Поглаживая тёмную бороду, атаман, внезапно улыбнулся и положил тяжёлую руку Артёмке на плечо.
— Видишь, хлопец, какая воля? — Он медленно обвёл горизонт другой рукой, словно ощупывая границы своего царства. — Даром она никому не даётся. Её надо выстрадать. Заслужить кровью, потом и верностью. Кто встанет на Дозор, тот должен доказать, что сердцем он чист, как родниковая вода. И доверять братии пуще собственных очей, пуще собственного разума. Ибо братия — это продолжение твоей души, а душа не лжёт.
Атаман протянул чарку — серебряную, древнюю, потемневшую от времени и прикосновения бесчисленных уст:
— Пей за волю. Пей за братию. Пей за Волгу-матушку.
Артёмка выпил залпом. Вино — не простое, а настоянное на травах, что растут только на священных утёсах — опалило горло, разлилось по жилам бунтующим огнём. В груди вспыхнула решимость, твёрдая, как булатная сталь.
— А теперь — последнее испытание , — атаман чуть понизил голос и достал чёрный плотный платок , указав на узкий хребет, уходящий в небо, словно застывшая молния, брошенная разгневанным богом. - Говорят, что мост этот появился в одну ночь. То ли черти построили, то ли сама гора расколола себя надвое,но кто проходил его с открытыми глазами — срывался. Кто шёл вслепую — обретал братство. Глаза твои станут врагами: покажут пропасть там, где её нет, и твёрдь — где зияет бездна. Мы их укроем. Пусть ведёт тебя не зренье лживое, а слух верный, сердце чуткое. Ветер будет твоим поводырём. Вслушивайся в глас матушки-реки. Если ты истинный её сын, она тебя выведет.

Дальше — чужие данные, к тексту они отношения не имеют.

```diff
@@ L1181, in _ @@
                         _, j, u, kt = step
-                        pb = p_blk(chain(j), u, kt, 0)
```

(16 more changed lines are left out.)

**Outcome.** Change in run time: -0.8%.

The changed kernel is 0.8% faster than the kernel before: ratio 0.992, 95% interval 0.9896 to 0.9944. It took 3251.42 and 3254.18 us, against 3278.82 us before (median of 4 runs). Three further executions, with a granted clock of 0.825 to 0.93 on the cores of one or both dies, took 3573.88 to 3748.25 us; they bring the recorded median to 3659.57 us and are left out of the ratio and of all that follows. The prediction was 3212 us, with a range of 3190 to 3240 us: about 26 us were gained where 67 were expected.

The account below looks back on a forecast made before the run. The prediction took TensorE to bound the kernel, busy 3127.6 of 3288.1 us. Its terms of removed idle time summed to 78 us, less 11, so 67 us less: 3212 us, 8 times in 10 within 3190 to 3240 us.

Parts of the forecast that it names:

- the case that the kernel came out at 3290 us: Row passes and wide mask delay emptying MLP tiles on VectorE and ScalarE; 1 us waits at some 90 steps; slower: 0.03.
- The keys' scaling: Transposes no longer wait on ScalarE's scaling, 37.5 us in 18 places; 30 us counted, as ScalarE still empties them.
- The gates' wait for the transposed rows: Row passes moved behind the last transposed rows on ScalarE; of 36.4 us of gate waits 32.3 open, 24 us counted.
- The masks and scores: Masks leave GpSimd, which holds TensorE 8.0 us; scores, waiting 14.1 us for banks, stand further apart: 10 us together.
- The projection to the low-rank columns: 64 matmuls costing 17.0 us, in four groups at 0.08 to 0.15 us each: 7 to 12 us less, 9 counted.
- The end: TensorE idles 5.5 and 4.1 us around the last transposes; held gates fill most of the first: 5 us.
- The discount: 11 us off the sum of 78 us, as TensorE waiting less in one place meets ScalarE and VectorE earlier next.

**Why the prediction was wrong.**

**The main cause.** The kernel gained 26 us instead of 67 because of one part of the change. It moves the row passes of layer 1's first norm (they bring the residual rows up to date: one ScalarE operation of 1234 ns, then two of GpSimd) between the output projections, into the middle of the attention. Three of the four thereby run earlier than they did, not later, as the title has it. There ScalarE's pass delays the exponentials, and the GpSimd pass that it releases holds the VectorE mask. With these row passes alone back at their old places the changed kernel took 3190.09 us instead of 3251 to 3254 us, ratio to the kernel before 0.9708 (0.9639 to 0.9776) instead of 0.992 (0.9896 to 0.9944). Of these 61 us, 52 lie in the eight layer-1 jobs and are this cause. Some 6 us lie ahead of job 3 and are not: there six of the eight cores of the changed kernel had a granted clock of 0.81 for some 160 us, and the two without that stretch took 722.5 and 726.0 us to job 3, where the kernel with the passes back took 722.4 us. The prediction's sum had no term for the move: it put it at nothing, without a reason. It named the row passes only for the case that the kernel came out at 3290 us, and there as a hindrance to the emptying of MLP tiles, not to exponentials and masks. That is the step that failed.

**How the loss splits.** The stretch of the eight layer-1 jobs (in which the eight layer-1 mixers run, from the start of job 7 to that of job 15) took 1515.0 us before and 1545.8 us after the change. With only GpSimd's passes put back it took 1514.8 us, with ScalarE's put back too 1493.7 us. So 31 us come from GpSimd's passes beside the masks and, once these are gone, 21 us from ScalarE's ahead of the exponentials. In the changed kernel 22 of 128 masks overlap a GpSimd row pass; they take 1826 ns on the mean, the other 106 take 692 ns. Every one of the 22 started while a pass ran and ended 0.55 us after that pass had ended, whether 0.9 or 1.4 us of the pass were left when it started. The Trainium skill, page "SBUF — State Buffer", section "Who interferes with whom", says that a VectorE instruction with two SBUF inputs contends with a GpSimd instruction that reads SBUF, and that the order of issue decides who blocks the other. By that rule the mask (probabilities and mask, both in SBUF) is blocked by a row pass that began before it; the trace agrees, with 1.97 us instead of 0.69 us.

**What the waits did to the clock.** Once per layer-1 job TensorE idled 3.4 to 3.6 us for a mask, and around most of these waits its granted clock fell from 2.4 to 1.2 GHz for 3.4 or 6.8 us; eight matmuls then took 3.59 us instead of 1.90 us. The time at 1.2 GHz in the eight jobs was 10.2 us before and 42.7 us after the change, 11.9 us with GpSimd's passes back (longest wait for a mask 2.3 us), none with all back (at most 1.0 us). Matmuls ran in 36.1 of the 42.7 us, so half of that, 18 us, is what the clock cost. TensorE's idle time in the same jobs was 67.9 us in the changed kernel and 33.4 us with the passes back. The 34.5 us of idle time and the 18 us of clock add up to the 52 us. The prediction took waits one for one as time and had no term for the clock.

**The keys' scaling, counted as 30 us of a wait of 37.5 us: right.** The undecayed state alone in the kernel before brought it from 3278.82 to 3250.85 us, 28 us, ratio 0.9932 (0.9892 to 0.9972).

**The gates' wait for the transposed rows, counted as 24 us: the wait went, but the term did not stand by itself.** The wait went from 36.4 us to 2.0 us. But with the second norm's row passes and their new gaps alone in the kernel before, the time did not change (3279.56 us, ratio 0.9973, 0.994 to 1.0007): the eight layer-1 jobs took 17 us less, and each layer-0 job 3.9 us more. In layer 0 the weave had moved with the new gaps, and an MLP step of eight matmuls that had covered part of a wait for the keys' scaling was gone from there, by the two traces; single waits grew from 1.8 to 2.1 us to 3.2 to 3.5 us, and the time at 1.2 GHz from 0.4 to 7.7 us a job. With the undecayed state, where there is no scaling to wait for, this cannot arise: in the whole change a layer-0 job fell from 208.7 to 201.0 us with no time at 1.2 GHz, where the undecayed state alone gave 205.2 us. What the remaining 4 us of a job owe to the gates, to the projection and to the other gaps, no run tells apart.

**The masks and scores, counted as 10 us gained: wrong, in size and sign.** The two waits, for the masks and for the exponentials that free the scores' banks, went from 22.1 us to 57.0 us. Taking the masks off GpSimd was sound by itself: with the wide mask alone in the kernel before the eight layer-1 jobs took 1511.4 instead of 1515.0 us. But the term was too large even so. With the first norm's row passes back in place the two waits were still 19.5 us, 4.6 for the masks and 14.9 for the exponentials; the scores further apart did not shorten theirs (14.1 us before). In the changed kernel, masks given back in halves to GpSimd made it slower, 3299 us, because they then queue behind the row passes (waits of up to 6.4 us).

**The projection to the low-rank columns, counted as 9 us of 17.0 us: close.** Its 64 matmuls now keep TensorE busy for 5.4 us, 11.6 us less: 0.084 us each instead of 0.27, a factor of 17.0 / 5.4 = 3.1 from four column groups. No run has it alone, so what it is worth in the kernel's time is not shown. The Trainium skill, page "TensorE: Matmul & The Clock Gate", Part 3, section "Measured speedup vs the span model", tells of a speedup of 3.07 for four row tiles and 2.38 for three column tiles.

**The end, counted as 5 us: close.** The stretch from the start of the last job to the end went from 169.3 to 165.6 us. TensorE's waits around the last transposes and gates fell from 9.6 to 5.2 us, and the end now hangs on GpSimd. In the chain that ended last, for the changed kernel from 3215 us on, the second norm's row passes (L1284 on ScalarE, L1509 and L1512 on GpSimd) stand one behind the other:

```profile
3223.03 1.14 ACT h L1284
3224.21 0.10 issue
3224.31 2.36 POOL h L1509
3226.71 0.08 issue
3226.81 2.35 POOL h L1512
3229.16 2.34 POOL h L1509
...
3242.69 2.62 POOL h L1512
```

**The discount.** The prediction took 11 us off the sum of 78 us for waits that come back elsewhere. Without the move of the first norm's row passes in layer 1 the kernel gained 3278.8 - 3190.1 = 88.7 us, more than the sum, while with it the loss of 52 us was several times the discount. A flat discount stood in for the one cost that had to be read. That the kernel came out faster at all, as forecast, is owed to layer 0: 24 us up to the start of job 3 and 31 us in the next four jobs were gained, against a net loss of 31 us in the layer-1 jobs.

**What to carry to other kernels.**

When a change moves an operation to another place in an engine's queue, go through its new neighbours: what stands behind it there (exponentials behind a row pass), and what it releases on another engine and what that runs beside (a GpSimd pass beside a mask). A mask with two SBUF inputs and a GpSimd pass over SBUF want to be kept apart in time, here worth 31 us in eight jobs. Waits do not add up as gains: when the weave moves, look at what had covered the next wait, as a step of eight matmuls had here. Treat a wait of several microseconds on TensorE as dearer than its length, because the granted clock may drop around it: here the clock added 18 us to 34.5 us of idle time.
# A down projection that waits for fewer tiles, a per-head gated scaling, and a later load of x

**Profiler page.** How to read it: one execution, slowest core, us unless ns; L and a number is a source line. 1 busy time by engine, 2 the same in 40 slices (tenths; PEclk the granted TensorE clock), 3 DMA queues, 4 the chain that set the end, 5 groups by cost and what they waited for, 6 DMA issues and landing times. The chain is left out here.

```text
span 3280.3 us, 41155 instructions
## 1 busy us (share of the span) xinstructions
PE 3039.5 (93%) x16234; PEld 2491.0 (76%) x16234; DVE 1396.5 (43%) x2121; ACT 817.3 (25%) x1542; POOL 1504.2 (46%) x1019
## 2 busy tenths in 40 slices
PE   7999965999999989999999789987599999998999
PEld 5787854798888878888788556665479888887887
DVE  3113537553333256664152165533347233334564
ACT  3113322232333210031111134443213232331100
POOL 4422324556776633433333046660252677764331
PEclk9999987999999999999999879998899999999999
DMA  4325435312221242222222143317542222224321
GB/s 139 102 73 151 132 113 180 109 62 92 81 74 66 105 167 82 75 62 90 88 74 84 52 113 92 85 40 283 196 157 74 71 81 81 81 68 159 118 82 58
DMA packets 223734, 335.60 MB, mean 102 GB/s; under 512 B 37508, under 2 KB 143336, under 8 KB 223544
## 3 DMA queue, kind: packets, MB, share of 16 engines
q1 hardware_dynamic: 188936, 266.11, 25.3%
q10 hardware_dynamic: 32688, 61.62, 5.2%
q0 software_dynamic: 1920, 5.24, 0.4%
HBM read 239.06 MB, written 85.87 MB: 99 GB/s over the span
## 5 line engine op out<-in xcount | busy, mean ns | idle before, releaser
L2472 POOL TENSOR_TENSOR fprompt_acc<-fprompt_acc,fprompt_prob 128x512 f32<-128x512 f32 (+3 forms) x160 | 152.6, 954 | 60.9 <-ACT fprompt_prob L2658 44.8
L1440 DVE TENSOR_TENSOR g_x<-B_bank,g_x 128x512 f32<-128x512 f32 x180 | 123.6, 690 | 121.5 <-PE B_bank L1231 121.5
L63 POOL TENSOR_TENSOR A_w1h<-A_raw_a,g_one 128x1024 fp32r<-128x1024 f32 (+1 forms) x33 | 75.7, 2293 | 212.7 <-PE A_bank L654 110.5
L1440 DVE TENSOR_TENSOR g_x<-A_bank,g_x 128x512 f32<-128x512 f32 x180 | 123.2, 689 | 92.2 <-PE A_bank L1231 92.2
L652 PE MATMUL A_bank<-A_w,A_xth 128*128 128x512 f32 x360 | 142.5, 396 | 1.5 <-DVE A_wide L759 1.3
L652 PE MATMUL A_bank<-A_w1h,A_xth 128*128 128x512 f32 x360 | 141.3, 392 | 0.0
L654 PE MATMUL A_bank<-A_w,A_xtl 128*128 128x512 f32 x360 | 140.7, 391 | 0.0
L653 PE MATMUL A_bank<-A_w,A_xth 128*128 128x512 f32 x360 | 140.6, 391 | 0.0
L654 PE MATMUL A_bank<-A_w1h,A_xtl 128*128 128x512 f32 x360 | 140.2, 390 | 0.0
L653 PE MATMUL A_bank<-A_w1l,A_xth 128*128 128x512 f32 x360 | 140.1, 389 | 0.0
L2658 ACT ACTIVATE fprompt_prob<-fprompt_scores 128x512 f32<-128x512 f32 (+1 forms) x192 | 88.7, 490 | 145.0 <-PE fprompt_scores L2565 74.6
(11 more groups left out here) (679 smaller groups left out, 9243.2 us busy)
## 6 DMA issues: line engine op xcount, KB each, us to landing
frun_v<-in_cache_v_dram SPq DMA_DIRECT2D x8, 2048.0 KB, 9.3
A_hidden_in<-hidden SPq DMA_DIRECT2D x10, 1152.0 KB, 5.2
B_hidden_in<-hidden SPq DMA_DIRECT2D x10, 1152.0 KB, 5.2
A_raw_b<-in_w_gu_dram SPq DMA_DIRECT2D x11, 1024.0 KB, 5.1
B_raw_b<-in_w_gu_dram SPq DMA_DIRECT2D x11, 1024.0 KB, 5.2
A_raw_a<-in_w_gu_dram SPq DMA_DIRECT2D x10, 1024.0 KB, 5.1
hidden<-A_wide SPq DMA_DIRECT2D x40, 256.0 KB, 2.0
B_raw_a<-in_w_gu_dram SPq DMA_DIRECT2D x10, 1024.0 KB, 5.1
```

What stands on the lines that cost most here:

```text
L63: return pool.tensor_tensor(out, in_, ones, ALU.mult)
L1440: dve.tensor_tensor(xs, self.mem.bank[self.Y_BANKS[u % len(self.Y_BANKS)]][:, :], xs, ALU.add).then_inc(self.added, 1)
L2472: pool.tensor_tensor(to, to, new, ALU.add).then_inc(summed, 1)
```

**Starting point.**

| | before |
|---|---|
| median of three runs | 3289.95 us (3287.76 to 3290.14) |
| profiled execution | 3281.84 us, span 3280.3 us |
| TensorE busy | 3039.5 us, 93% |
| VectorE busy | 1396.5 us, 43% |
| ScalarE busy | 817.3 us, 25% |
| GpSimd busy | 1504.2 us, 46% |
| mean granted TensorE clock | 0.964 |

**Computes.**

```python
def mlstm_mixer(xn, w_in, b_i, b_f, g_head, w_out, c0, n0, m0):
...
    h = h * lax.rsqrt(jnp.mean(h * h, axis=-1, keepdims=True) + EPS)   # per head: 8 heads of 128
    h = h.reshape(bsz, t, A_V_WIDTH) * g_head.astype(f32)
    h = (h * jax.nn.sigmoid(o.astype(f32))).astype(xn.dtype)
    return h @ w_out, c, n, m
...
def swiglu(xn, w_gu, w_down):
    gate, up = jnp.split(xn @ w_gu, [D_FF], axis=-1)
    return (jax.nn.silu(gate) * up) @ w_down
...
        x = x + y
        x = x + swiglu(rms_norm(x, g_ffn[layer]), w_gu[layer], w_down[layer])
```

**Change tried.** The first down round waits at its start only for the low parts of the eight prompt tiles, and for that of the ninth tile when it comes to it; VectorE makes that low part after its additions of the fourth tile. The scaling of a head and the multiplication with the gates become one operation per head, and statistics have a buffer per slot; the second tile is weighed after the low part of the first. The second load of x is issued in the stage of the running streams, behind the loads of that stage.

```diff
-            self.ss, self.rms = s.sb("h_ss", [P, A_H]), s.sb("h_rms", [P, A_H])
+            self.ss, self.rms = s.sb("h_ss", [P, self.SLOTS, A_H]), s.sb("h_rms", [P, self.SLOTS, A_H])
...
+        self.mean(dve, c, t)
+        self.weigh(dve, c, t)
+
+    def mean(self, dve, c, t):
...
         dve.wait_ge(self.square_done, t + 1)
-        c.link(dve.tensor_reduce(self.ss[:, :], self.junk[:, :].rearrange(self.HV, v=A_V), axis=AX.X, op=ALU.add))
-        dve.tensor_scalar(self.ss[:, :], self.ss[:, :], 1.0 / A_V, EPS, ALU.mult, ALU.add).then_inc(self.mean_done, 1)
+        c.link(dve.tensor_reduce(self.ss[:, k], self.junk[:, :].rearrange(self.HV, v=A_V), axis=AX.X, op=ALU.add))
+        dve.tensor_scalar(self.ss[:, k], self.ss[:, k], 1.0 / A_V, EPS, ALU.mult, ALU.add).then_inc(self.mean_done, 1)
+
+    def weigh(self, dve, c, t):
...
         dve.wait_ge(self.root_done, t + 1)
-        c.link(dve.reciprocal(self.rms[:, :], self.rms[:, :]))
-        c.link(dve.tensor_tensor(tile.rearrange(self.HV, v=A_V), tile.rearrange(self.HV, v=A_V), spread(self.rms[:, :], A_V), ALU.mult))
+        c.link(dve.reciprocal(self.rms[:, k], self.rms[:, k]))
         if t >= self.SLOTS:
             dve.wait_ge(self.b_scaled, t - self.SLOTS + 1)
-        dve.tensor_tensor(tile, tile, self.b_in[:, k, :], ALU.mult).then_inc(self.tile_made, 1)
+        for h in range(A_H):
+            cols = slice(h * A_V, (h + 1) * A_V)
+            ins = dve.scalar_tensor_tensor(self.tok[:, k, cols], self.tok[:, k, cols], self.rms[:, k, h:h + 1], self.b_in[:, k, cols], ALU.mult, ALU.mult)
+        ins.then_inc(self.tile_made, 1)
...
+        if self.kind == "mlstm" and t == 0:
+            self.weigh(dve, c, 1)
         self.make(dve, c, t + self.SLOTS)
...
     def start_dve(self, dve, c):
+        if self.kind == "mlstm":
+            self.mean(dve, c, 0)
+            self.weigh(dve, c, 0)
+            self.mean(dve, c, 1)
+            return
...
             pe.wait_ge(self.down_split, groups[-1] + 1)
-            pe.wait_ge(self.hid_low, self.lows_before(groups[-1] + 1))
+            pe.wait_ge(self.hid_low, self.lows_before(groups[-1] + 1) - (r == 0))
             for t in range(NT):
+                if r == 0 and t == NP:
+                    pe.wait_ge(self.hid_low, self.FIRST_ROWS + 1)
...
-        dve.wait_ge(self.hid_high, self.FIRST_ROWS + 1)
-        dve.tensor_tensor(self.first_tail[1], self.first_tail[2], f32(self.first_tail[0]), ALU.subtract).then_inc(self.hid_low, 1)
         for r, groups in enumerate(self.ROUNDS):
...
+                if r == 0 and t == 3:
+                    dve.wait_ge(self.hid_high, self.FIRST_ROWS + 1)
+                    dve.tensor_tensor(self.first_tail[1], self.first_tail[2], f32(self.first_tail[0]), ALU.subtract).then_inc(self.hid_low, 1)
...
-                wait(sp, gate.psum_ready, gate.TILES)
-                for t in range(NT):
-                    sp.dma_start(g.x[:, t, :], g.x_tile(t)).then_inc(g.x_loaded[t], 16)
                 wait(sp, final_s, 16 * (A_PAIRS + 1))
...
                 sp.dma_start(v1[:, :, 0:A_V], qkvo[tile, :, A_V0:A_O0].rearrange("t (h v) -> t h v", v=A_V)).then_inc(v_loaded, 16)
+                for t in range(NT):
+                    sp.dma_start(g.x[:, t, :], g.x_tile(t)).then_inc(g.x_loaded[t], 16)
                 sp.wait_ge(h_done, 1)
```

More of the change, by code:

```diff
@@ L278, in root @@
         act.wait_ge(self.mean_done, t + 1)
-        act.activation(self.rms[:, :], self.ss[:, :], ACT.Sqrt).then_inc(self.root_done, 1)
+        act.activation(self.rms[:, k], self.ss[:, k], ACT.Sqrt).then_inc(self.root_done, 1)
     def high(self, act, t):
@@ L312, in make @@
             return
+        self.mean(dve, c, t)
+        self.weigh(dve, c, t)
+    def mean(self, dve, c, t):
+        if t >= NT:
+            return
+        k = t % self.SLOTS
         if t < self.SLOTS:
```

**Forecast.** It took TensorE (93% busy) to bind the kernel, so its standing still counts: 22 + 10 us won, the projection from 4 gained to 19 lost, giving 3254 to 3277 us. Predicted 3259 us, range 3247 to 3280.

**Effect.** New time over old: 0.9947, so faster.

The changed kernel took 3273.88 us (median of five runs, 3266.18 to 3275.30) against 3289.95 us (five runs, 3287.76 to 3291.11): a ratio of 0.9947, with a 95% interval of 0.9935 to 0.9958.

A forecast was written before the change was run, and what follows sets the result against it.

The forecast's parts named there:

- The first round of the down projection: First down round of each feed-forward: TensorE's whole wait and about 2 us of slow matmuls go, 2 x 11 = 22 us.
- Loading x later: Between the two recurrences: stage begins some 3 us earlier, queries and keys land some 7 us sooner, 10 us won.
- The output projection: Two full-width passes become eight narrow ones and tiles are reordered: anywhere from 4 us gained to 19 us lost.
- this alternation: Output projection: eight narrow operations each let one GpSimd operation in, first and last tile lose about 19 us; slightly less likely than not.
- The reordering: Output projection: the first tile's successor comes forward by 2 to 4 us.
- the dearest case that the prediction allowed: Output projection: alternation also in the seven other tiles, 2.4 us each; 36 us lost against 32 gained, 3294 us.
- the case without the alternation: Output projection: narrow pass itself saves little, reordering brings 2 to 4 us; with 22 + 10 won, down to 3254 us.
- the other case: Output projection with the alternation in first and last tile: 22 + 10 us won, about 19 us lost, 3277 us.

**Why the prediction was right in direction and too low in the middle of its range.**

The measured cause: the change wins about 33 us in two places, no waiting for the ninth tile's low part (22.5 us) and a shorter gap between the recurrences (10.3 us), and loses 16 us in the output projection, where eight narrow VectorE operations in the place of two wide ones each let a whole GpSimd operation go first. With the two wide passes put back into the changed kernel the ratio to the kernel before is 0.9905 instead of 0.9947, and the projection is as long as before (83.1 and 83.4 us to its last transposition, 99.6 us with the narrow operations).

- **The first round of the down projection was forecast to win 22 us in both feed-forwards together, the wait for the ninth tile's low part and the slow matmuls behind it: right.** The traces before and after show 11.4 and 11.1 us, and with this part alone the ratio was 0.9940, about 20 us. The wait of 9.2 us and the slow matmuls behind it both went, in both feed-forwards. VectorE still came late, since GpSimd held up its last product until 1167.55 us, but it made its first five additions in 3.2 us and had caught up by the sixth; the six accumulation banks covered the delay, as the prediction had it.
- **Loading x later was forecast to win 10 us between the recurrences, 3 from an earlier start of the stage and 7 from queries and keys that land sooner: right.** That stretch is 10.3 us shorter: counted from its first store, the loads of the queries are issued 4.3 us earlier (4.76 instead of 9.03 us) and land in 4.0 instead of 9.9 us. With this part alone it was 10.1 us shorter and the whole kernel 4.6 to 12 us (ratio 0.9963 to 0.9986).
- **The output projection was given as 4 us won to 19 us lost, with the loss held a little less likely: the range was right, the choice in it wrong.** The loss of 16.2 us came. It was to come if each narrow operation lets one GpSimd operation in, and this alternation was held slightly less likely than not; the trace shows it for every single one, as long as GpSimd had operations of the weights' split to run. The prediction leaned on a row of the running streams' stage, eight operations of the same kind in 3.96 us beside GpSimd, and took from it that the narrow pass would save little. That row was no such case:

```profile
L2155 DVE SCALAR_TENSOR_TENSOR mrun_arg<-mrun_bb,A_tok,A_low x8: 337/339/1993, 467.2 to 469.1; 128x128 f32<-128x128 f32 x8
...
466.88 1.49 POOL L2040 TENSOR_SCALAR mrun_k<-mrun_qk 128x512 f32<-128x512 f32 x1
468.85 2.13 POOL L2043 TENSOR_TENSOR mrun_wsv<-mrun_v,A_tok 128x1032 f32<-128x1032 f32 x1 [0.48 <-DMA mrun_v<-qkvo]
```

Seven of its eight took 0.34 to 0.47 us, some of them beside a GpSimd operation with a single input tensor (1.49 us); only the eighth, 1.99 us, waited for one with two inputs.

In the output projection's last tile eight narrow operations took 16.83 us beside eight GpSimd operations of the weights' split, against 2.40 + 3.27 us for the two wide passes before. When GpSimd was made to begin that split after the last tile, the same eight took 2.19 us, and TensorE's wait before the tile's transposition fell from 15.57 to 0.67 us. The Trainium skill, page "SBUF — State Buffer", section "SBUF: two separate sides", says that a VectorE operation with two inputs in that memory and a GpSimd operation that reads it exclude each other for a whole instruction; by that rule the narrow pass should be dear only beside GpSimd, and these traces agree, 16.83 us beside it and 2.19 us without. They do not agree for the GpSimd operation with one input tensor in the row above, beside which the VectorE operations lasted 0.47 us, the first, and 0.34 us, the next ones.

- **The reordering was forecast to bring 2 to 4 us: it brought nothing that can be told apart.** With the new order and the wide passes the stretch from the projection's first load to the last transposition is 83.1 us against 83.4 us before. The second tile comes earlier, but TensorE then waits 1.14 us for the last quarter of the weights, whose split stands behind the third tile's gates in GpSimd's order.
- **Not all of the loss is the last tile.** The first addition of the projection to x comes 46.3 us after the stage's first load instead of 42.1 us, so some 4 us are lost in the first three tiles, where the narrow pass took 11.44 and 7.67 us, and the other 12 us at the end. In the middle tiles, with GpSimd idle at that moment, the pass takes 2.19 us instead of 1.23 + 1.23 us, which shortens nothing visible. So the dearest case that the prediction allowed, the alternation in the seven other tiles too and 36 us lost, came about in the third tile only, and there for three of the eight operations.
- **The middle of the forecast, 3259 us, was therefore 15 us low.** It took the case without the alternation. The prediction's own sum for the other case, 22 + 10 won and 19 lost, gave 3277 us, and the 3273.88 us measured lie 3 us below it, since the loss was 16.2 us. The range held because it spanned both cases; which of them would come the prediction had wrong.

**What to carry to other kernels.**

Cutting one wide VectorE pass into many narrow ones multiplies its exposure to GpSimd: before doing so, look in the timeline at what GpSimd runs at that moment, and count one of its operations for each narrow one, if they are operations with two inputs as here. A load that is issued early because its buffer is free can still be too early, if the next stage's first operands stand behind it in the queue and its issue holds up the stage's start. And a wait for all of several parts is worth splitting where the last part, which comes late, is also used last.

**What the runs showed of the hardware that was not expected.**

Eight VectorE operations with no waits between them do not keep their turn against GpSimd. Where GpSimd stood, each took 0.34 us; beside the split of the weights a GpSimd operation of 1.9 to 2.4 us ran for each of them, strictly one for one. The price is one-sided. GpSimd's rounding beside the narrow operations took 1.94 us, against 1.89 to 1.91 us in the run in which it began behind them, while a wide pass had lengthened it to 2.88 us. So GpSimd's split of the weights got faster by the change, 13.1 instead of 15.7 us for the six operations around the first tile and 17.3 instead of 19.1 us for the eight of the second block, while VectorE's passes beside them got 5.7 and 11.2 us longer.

Платок лёг на глаза — мир рухнул в бездну темноты. Исчезли река, леса, небосвод. Исчез сам Артёмка — растворился в пустоте, превратившись в часть окружающего его гигантского организма . Постепенно, контуры стали проявляться в других измерениях. Ветер — настойчивый, обжигающий, живой — заговорил с ним на языке прикосновений. Справа, внизу, сквозь толщу камня и воздуха доносилось глухое, мощное, пульсирующее биение Волги.
Её гул, отражённый скалами, наполнял собой всё пространство.
Артёмка озорно улыбнулся , блеснув ровным рядом белых, как жемчуг, зубов.
Да плёвое дело, батька. Я заговоренный, и не в таких переделках бывал, - сказал он и смело шагнул на гребень.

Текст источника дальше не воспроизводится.